Our evaluator is a function from environments for Γ to values of type A. (Ignore the argument (n : nat) for now). Morally, taking an expression with free variables in Γ, it tries to evaluate it to produce a value. When facing a λ-expression, it simply stops and produces a closure using the current environment. At applications, it can unpack such closures for the function part and continue evaluation of the bodies, assuming the argument also evaluates to a value. Dependent pattern-matching is used to ensure that from a well-typed term of type [t] we always produce a value of the same type [t]: our evaluator is type-preserving "by construction". In addition, thanks to the indexing by [Γ], we also know that at the variable case, we will _always_ find a corresponding value in the environment.

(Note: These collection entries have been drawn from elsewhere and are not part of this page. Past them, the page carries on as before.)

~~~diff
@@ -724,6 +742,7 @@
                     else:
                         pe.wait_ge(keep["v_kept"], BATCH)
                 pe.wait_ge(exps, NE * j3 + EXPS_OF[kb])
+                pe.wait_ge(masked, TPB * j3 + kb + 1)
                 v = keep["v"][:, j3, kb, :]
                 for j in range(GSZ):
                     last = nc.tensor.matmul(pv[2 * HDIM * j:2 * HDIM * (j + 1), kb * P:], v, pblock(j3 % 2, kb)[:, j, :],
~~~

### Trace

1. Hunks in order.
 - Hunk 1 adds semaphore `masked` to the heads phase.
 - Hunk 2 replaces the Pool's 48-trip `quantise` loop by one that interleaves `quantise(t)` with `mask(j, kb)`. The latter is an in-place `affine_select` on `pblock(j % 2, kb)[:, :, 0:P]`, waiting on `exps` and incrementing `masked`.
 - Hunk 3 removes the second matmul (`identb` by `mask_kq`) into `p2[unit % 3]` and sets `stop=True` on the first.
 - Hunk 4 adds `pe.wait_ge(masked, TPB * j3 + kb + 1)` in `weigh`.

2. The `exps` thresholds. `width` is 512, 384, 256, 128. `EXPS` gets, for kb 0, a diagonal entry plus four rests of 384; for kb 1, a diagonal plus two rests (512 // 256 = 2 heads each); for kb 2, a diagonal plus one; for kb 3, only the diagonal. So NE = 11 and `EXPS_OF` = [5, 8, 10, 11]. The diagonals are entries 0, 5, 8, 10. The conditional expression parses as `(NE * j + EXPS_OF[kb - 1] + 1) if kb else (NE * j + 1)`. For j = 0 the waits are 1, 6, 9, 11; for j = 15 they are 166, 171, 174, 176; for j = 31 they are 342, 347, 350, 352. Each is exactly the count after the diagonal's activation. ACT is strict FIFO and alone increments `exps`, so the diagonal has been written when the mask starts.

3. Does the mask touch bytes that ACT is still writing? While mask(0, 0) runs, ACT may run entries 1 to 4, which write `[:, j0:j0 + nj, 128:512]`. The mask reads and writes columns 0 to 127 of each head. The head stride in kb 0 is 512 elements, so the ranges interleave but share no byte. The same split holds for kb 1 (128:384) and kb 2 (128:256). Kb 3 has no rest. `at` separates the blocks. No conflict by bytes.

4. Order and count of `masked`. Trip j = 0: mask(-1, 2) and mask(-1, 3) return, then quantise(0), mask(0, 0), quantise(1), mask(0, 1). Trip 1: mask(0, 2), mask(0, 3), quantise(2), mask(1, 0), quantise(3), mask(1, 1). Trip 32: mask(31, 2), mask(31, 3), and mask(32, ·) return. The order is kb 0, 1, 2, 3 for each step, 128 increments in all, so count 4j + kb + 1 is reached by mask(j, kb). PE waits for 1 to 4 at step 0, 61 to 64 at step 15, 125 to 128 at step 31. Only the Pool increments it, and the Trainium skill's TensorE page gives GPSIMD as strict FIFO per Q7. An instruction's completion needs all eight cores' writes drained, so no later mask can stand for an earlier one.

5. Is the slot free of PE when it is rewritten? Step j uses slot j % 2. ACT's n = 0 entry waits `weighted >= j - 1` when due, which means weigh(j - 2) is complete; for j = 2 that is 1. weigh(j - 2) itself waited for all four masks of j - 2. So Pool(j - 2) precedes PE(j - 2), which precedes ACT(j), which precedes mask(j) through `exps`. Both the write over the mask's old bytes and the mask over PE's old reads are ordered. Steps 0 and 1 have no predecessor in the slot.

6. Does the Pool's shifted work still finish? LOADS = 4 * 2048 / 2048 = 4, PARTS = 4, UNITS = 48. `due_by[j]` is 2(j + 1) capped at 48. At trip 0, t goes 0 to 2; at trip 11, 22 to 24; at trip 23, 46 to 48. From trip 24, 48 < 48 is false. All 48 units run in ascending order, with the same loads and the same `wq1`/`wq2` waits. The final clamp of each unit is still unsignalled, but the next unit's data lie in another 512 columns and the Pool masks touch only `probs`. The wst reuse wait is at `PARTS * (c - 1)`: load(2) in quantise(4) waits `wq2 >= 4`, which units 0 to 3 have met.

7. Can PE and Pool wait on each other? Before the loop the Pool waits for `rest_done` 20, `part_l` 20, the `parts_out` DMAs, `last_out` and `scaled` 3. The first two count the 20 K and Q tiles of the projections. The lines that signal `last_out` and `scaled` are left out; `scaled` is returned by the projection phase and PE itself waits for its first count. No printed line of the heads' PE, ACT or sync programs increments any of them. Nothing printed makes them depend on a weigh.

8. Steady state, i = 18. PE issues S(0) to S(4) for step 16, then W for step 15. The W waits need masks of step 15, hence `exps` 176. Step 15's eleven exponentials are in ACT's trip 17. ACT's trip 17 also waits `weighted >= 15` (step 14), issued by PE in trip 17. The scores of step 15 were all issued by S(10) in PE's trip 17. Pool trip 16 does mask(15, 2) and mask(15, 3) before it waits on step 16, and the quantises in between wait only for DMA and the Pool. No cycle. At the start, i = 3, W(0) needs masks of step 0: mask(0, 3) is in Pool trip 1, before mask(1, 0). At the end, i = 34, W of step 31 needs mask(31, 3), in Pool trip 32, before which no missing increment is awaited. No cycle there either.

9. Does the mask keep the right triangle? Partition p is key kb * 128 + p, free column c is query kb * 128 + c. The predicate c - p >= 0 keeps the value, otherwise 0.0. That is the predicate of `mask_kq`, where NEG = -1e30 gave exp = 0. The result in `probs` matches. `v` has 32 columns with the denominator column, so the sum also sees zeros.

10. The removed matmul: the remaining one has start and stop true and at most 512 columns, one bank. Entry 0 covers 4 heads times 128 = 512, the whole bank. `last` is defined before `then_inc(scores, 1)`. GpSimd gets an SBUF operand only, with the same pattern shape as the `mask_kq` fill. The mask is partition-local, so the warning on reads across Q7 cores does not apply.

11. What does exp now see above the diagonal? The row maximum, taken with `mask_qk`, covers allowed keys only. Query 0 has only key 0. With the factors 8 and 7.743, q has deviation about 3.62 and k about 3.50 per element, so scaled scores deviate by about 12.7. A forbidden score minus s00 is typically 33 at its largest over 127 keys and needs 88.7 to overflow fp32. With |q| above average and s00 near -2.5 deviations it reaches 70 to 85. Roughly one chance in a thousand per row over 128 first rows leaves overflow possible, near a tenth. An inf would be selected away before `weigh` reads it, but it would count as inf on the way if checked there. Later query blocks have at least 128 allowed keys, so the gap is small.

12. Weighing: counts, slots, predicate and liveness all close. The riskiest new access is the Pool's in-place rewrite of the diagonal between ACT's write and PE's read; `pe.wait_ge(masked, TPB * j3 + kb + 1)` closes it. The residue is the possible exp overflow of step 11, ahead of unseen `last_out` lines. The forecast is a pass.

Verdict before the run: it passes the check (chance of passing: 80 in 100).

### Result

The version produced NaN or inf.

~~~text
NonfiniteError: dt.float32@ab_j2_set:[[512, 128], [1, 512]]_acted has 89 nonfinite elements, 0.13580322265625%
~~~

[eval n Γ t e E] takes an expression with free variables in [Γ] and type [t], along with an environment for [Γ] and produces (optionally) values in [t].

### Fuel

Here we are using a common idiom in Coq when we don't know how to prove the termination of a function: we make it structurally recursive on an additional argument [n] and when this reaches 0 we return an "out of domain" exception (here [None]). The [n] argument acts as an amount of gas or fuel that the function is allowed to spend and which must decrease at each recursive call for the function to be accepted by Coq. It actually limits the longest depth of allowed recursive calls -- the analogy with blockchain gas which counts exactly the cost of all instructions of the program breaks down here. That is why our evaluator is partial, i.e., it returns only _optionally_ a resulting value. Remark that simply-typed lambda calculus is strongly normalizing, so in principle we could also define this program by well-founded recursion on the proof of normalization. This is simply beyond the scope of this example. Note also, on the other hand, that we could extend the language here with imperative features like mutable references that can lead to non-termination, and the evaluator would be fine with that, see http://mattam82.github.io/Coq-Equations/examples/Examples.definterp.html for that example. We can check that evaluation actually computes the right values: we know already that it will have the right type.
Exercise: extend the base types with booleans and the expression language with the constructors of booleans and the (well-typed) conditional (if .. then .. else). Adapt the evaluator accordingly.